GEBRUIKSAANWIJZING
Oleo buffers worden geleverd met een standaardafwerking
voor droge omstandigheden. De standaardafwerking is
niet geschikt voor vochtige of corrosieve omstandigheden,
zoals mijnschachten enz.
Acceptabele omgevingstemperatuur: -15°C tot 70°C.
NB: Bij speciale toepassingen buiten het bovenstaande
bereik moet contact opgenomen worden met Oleo
International.
De buffer moet verticaal worden gemonteerd, parallel aan
de geleidingsrails ± 5 mm. Voor niet-verticale
installatietoepassingen moet u contact opnemen met
Oleo International.
VOORBEREIDING VOOR INSTALLATIE
De LSB liftbuffers worden in de volledig uitgeschoven
stand geleverd. De terugstoot van de plunjer van de buffer
wordt bereikt met een extene mechanische veer. Deze
buffers beschikken niet over een afgesloten voorvulling
met gas.
Gebruik geschikte hefapparatuur voor het opgegeven
gewicht van de buffer. Til de buffer niet op met behulp
van de plunjer.
Gewicht van de buffer staat aangegeven in tabel 1.
De eenheden moeten met olie tot het juiste peil gevuld
worden.
Bij het installeren moet van alle buffers het juiste oliepeil
gecontroleerd worden.
Maak de elektrische aansluitingen bij de eindschakelaar.
NB: Bij bevestiging aan de grond van de LSB 10 moet de
minimumdiepte van de keilbout in de vloer 40 mm zijn,
diameter van de schacht 10 mm.
NB: Bij bevestiging aan de grond van de LSB 16-18 moet
de minimumdiepte van de keilbout in de vloer 90 mm zijn,
diameter van de schacht 12 mm.
De maximum algehele hoogte moet aan de hand van tabel
1 gecontroleerd worden en moet binnen +0/-3,7 mm
voor LSB 10 en +0/-4,8 mm voor LSB 16 en 18 van de
vermelde waarde liggen.
5
LSB 10-18
OLIEVULPROCEDURE
Het vullen kan voor of na installatie van de buffer gebeuren,
maar het correcte peil mag alleen worden gecontroleerd
wanneer de plunjer uitgeschoven is. De buffer moet zich
in verticale stand bevinden voor het vullen.

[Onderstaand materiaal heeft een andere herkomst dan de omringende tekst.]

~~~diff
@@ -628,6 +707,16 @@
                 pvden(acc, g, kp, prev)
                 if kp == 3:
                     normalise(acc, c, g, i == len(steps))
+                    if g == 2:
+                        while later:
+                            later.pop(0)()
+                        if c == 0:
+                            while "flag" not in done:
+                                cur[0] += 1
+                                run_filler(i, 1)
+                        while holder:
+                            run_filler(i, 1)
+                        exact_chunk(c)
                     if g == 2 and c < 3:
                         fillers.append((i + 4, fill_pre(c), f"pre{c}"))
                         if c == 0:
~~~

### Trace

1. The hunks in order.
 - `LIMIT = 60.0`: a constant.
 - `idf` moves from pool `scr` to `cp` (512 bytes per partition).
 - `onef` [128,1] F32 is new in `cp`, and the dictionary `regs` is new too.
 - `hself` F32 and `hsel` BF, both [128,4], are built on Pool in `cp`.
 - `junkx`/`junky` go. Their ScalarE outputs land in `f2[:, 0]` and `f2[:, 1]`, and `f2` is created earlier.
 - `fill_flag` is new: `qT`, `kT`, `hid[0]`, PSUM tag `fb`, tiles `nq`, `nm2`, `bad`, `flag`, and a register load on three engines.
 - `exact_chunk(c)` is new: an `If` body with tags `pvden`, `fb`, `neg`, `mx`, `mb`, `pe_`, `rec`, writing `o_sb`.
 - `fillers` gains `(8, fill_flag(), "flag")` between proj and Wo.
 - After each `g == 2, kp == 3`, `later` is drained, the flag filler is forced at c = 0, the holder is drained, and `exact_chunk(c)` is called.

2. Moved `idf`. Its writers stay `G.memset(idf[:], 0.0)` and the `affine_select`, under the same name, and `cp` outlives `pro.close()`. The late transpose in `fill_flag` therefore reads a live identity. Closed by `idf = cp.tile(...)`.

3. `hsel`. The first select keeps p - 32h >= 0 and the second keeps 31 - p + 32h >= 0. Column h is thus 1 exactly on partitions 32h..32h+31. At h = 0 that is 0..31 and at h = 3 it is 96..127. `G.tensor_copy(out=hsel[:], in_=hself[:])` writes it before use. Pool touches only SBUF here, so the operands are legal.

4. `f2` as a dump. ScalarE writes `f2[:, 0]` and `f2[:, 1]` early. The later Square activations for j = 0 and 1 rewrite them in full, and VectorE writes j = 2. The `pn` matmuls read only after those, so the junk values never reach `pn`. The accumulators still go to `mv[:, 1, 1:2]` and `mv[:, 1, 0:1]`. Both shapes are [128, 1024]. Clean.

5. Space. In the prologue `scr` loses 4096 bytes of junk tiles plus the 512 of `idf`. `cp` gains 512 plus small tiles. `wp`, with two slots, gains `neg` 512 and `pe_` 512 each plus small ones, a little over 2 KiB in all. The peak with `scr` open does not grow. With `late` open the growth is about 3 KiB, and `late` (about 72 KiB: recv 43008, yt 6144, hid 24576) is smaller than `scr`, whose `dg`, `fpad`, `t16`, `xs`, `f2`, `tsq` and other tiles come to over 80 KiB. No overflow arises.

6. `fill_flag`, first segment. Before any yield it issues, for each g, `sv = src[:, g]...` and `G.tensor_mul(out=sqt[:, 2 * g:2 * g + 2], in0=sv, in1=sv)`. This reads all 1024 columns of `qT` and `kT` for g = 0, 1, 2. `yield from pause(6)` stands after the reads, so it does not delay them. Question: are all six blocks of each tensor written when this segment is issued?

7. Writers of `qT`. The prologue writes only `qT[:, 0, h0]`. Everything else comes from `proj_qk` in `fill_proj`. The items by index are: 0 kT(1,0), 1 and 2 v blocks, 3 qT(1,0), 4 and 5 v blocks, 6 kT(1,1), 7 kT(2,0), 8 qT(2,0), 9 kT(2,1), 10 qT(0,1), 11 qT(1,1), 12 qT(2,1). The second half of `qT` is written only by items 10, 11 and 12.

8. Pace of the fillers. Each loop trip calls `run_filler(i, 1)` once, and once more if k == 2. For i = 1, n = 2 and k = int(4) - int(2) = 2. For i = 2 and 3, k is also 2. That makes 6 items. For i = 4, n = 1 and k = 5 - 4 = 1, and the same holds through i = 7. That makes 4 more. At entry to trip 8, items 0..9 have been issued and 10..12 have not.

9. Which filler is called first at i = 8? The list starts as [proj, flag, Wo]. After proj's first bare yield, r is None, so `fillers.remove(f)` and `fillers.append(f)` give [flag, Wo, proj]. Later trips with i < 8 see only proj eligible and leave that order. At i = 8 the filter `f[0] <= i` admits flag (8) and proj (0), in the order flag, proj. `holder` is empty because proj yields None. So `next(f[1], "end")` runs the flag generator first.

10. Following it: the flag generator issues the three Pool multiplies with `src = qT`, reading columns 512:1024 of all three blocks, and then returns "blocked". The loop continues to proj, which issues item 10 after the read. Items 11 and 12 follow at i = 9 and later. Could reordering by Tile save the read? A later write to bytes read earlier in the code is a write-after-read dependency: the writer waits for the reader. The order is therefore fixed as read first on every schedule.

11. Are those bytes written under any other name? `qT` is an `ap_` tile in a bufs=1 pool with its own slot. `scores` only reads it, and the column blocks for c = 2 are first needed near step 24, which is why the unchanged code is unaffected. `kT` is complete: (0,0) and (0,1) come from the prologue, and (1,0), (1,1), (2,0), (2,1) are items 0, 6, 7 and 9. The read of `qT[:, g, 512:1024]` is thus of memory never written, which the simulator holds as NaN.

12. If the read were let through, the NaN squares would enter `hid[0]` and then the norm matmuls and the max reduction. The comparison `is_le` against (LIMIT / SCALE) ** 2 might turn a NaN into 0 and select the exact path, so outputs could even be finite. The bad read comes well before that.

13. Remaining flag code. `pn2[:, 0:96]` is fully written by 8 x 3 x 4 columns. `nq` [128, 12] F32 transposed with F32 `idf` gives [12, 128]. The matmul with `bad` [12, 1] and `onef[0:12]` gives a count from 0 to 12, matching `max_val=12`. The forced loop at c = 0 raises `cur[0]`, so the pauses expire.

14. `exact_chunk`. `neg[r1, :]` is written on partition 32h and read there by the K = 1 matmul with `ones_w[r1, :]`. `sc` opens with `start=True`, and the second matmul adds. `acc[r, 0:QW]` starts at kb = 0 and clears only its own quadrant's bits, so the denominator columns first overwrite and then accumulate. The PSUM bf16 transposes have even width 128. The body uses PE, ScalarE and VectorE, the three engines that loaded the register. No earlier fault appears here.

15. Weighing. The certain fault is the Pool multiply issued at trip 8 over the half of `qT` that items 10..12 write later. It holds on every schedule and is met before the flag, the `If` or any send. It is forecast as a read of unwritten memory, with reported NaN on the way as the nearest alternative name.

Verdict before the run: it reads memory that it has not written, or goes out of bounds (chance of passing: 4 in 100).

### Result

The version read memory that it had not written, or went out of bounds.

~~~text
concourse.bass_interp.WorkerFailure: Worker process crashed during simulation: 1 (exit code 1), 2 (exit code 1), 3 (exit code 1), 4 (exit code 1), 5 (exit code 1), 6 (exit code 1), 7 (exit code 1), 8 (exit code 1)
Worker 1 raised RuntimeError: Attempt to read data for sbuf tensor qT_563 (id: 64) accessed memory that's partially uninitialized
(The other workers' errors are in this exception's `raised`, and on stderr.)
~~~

De juiste oliespecificatie staat op het gegevenslabel.
a) Monteer de buffer op stevige wijze op de bodem van
de schacht.
b) Verwijder de peilstok. Vul de eenheid met olie tot
een niveau tussen de maximale en minimale
markeringen zoals aangegeven in figuur A.
c) Ga voorzichtig te werk tijdens de omgang met de olie.
Neem de aanbevelingen van de oliefabrikanten in acht.
d) Veeg de olie van de peilstok om het olieniveau te
controleren. Steek de peilstok terug in het gat zonder te
schroeven. Neem de peilstok uit en controleer het niveau.
e) Laat de buffer na het bijvullen van de olie 15 minuten
staan en controleer dan het oliepeil nogmaals. Dit geeft
de olie de tijd te zakken en garandeert een
nauwkeurige lezing. Het kan zijn dat stap d) herhaald
moet worden totdat het gewenste oliepeil is bereikt.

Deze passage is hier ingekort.